Which could make for some interesting juxtapositions on the shelves. Kitty litter next to Blu-ray movies, etc. But if it sells, it sells.

I could also see it acting as a showroom for certain products that people want to be able to look at, handle, etc.
Locally malls have transitioned from "sells everything" in the 80s to about 95% womens clothing, the food court, and that radio shack that just wont die. Being in the mall MIGHT be useful if amazon wants to expand its sales of womens clothes.

I am not, as far as I know, a woman, but I could find it incredibly useful to go "somewhere" and get 3-D scanned / measured and then have a giant clustered database translate my exact physical measurements into this mfgrs idea of a "M" vs this mfgrs idea of a "L" or whatever. Not to mention shoes, where I'm about a 10.75 so 50/50 odds if a 11 fits me better than a 10.5, and some kind of "big data" might help. Money saved in return shipping alone might make it financially worthwhile for amazon to run a "scanning booth" store.

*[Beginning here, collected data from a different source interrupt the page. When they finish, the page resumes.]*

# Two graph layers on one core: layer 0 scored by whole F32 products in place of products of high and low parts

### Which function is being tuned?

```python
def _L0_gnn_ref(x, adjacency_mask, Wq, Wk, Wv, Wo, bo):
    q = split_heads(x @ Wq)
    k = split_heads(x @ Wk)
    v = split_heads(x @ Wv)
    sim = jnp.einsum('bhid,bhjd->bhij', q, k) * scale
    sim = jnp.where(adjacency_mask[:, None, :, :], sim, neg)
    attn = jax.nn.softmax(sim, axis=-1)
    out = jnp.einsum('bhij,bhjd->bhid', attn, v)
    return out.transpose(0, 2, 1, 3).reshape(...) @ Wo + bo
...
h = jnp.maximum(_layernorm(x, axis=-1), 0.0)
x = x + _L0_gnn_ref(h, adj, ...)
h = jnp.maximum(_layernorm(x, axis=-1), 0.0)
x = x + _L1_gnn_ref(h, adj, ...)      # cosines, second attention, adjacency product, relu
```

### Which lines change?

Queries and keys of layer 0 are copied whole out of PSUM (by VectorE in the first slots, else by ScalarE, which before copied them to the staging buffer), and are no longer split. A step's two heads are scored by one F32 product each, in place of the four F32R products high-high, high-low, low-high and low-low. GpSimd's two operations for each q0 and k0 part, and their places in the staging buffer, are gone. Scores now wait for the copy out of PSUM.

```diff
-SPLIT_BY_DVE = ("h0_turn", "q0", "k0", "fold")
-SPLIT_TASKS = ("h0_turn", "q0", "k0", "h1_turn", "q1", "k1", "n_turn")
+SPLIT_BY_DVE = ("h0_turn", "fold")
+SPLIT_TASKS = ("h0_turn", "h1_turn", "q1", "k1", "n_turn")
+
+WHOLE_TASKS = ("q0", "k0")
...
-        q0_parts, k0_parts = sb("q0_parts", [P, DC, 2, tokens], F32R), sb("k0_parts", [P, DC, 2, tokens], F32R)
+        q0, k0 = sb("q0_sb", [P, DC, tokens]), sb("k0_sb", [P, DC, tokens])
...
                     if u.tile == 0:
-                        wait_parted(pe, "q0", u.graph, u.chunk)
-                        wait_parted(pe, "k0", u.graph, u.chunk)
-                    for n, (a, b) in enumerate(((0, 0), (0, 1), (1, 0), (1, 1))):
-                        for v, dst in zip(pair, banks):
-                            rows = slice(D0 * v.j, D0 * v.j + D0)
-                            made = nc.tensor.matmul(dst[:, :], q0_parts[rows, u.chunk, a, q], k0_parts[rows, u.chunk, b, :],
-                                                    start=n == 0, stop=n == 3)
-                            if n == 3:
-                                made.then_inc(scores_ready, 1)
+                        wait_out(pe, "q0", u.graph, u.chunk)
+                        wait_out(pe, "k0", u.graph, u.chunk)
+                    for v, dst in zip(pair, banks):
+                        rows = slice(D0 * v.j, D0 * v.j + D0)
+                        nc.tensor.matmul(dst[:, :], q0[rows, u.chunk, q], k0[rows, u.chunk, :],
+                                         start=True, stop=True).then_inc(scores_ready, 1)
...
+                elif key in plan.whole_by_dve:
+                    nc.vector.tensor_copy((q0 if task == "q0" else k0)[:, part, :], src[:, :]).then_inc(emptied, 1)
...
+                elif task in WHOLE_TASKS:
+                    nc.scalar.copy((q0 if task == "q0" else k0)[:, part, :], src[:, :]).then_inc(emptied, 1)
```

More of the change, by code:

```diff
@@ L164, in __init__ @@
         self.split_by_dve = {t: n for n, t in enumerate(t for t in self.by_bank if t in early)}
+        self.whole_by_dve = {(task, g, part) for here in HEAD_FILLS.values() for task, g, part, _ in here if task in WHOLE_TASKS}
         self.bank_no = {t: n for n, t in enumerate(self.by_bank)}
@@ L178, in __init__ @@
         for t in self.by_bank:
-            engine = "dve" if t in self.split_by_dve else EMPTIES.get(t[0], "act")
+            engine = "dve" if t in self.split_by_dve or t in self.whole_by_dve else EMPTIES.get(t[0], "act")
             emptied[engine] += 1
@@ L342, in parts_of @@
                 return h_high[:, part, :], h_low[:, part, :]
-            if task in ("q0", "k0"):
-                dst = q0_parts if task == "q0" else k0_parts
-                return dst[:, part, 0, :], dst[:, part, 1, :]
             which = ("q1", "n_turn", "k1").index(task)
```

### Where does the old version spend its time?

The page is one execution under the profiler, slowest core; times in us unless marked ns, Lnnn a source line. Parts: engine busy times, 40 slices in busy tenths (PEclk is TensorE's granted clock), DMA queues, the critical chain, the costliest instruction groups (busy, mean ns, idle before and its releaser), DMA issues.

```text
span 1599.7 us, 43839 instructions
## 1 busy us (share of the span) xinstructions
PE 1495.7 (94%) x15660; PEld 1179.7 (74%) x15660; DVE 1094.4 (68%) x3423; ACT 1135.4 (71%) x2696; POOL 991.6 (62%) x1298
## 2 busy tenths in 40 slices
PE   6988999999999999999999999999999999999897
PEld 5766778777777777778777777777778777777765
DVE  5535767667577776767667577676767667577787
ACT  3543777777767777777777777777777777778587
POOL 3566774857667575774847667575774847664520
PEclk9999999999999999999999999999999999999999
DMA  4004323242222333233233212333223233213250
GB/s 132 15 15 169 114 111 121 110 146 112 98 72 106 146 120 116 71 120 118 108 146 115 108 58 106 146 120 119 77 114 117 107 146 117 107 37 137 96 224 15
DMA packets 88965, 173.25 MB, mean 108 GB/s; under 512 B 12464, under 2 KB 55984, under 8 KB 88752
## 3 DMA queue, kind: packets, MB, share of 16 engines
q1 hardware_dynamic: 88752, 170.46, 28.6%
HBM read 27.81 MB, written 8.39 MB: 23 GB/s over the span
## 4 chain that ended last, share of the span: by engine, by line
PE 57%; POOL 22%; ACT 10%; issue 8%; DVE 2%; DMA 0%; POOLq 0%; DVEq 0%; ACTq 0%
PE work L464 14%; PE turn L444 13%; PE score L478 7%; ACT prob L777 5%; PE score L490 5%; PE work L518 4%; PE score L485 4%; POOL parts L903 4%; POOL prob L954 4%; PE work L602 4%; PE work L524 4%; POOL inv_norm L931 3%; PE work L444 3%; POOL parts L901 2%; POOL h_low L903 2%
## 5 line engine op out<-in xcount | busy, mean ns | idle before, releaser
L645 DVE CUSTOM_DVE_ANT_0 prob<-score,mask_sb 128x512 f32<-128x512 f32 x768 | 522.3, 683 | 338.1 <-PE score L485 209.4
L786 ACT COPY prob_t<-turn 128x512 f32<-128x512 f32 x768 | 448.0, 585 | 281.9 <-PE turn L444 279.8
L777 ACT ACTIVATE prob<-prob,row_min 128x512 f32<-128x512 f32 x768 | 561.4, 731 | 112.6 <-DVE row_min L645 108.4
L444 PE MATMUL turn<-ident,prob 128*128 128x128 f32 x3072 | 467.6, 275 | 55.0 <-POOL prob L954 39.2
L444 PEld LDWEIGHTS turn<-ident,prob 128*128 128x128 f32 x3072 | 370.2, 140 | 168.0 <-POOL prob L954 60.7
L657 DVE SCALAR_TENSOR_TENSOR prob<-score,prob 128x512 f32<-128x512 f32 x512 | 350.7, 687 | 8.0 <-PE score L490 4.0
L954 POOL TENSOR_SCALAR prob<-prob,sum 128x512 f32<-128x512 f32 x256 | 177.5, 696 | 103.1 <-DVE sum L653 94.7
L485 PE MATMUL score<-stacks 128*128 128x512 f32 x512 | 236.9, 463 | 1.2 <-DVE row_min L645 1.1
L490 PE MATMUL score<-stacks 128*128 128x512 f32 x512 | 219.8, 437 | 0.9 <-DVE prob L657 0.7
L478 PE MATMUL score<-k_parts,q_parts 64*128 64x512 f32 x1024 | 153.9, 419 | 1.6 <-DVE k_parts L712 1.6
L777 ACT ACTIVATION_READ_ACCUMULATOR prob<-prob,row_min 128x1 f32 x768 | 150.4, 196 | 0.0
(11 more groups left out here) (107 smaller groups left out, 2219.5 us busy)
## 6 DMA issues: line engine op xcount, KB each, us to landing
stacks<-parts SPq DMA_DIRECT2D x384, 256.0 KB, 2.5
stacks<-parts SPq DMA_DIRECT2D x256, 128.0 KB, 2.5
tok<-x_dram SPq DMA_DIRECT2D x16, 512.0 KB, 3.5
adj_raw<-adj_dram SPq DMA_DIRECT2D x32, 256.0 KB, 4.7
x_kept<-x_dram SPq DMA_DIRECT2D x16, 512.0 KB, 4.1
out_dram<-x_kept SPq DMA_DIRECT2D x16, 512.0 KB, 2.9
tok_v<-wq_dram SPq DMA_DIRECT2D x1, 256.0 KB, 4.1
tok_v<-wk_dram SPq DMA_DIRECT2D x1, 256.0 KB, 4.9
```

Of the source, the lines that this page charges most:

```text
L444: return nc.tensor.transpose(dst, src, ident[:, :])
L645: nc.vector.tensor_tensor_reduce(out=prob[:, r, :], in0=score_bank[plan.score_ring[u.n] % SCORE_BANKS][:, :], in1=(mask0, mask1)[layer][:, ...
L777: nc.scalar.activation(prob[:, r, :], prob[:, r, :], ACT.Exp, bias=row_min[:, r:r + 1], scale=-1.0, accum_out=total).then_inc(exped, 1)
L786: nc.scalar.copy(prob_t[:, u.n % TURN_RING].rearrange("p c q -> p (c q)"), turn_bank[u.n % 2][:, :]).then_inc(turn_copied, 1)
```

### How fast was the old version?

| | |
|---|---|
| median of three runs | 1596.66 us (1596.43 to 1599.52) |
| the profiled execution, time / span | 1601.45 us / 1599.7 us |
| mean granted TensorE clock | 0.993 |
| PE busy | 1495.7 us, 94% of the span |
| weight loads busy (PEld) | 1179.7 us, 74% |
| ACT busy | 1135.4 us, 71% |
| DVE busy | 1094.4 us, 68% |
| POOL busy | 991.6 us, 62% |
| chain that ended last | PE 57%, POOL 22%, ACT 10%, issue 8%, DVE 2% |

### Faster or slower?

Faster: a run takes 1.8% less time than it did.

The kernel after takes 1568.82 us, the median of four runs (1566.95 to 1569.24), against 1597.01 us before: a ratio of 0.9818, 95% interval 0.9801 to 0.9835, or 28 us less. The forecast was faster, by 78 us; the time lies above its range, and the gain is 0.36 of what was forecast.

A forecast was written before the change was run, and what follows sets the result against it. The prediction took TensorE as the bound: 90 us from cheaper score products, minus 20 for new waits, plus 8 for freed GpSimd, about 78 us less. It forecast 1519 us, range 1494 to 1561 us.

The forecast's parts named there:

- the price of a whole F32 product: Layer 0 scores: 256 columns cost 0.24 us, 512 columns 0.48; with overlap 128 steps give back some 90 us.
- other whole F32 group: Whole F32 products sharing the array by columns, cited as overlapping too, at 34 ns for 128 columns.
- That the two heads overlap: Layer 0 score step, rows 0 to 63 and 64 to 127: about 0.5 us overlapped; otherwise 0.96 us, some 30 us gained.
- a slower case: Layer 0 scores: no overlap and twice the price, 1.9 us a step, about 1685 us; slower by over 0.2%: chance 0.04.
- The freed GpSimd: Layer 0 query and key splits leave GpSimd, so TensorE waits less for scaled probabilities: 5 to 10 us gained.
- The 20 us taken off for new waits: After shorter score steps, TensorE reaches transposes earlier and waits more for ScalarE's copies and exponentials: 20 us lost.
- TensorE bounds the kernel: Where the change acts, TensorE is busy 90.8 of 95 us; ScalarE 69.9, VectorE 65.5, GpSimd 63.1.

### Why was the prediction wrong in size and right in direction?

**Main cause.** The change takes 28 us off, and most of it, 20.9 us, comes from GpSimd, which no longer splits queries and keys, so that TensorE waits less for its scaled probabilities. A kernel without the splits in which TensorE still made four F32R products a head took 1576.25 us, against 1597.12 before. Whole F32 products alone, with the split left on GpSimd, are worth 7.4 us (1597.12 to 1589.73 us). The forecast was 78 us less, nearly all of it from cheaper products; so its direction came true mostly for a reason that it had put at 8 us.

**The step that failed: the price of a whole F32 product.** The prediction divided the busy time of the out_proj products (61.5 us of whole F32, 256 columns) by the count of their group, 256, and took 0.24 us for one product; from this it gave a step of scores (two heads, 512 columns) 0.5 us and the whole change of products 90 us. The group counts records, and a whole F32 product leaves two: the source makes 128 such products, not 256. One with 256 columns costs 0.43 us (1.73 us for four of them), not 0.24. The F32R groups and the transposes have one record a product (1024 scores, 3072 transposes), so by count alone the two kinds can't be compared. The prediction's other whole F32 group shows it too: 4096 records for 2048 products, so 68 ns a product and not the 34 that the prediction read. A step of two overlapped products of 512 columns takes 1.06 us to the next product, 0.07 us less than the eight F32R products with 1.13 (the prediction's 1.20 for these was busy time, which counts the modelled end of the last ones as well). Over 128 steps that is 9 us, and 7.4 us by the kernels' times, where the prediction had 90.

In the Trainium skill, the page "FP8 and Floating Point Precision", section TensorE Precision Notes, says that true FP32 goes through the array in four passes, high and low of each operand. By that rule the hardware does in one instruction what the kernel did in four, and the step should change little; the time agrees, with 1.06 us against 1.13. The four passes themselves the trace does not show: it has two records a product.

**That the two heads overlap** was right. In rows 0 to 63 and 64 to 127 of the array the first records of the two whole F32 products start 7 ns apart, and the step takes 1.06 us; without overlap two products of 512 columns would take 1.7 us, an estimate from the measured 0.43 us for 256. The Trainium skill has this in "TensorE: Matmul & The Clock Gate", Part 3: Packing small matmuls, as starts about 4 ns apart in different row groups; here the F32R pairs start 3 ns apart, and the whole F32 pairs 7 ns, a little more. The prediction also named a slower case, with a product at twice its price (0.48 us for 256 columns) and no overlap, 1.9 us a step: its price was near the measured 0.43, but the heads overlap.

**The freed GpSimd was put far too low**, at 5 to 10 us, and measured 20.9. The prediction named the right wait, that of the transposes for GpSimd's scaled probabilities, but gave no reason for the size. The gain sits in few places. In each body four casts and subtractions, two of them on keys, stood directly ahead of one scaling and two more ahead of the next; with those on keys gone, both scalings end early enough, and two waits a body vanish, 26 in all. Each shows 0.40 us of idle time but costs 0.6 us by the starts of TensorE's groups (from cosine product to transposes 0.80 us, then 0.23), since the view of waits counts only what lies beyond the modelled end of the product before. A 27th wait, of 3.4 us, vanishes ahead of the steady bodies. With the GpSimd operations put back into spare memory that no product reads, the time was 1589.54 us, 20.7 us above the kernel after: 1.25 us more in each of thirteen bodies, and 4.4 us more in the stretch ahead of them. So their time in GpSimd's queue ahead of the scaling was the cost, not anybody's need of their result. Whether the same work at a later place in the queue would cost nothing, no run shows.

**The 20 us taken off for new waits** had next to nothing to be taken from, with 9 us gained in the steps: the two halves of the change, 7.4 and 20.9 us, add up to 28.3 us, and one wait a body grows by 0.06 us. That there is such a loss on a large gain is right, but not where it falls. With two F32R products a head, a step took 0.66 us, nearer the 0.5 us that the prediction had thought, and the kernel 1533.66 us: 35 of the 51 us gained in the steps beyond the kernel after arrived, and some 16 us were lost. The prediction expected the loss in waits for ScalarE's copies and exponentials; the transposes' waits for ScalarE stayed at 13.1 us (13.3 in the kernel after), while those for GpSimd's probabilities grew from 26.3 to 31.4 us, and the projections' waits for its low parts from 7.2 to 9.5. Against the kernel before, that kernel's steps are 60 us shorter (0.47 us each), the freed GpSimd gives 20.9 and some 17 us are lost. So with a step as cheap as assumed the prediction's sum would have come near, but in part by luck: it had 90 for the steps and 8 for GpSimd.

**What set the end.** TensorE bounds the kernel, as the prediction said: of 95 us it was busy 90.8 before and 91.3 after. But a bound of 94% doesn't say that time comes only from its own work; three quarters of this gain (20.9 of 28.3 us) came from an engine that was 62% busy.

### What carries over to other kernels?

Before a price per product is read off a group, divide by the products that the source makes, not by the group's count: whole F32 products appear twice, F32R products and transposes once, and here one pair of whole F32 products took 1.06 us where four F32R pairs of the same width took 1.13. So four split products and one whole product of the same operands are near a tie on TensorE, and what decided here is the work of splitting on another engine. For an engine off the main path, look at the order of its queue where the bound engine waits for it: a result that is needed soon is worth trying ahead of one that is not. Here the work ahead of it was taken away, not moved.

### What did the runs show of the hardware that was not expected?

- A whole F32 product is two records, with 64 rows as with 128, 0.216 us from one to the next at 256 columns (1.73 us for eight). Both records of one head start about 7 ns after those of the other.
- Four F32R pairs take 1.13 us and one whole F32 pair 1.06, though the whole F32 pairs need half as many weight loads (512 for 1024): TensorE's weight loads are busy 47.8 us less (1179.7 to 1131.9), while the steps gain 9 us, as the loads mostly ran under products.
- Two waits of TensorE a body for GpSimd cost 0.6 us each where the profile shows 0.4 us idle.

There was a German company that tried this using a webcam and a Compact Disc (for size reference).

http://site.upcload.com/

I still think the best solution is to measure the normal tailors measurements with a tape, upload them, and then have manufacturers upload the exact measurements of their clothing in corresponding areas.

Crowdsourcing would allow people to mention wash shrinkage, and tolerance delta's for items.

Be cool to say I'm X size, and this is my favorite shirt. Show me more that are of similar measurements.

brb, going to start coding.

Some companies are already doing that. True Fit is the one I've seen when shopping for an Arc'teryx jacket. I think I've seen it elsewhere, but I couldn't tell you where.

It wasn't particularly accurate, in my experience. It told me to get a medium when a small actually fit better, but it also didn't have my favorite shirt in its database, so I had to go with something that had a decent but worse fit as a comparison.

Also, returns. How cool would it be if you could just run the product down the street to return it instead of having to ship it back?
I actually get cat food and water fountain filters as a subscription through Amazon and they always offer me kitty litter on the home page. They just don't have the kind I use.
On the other hand, I'm sure they've made you think a time or two about buying your brand of kitty litter from them....
Have we learned nothing from pets.com and the expense of shipping heavy pet products? :)
> Have we learned nothing from pets.com and the expense of shipping heavy pet products? :)

It gets shipped even if you buy it in a retail store.

Pets.com was a great idea poorly executed about a decade too early.

There's a difference between shipping on a pallet in the same semi trailer as 51 other pallets and shipping in a cardboard box from a fulfillment center.

Who's doing pets.com's modern equivalent now?

>I click checkout and it tells me to just go pick up the item from Radio Shack on 6th and Weidler.

I'd much prefer it showing up at my door in two days and would view this as a major UX detriment. It may not be a common feeling, but the opportunity cost of spending an hour or so running errands to various brick and mortar locations around town multiple times a week is a major reason I'm a prime member and do a huge amount of my shopping through Amazon.

I definitely don't disagree. I'm a prime member as well and feel the 2 day shipping is the sweet spot for time waited for my stuff.
That sounds new like a miserable experience. Does anyone actually like online ordering with instore pickup?
When shipping costs add 50% to the price of a cheaper item, and the store is convenient, free instore pickup is a killer feature. I've bought lots of stuff that way from Walmart.
I have done that precisely once with a very large monitor where I inspected it before signing. No not want UPS box with rattle of broken glass.

I suppose you could do fresh food that way, get my avocados ready ahead of time, but show me them before I sign for them.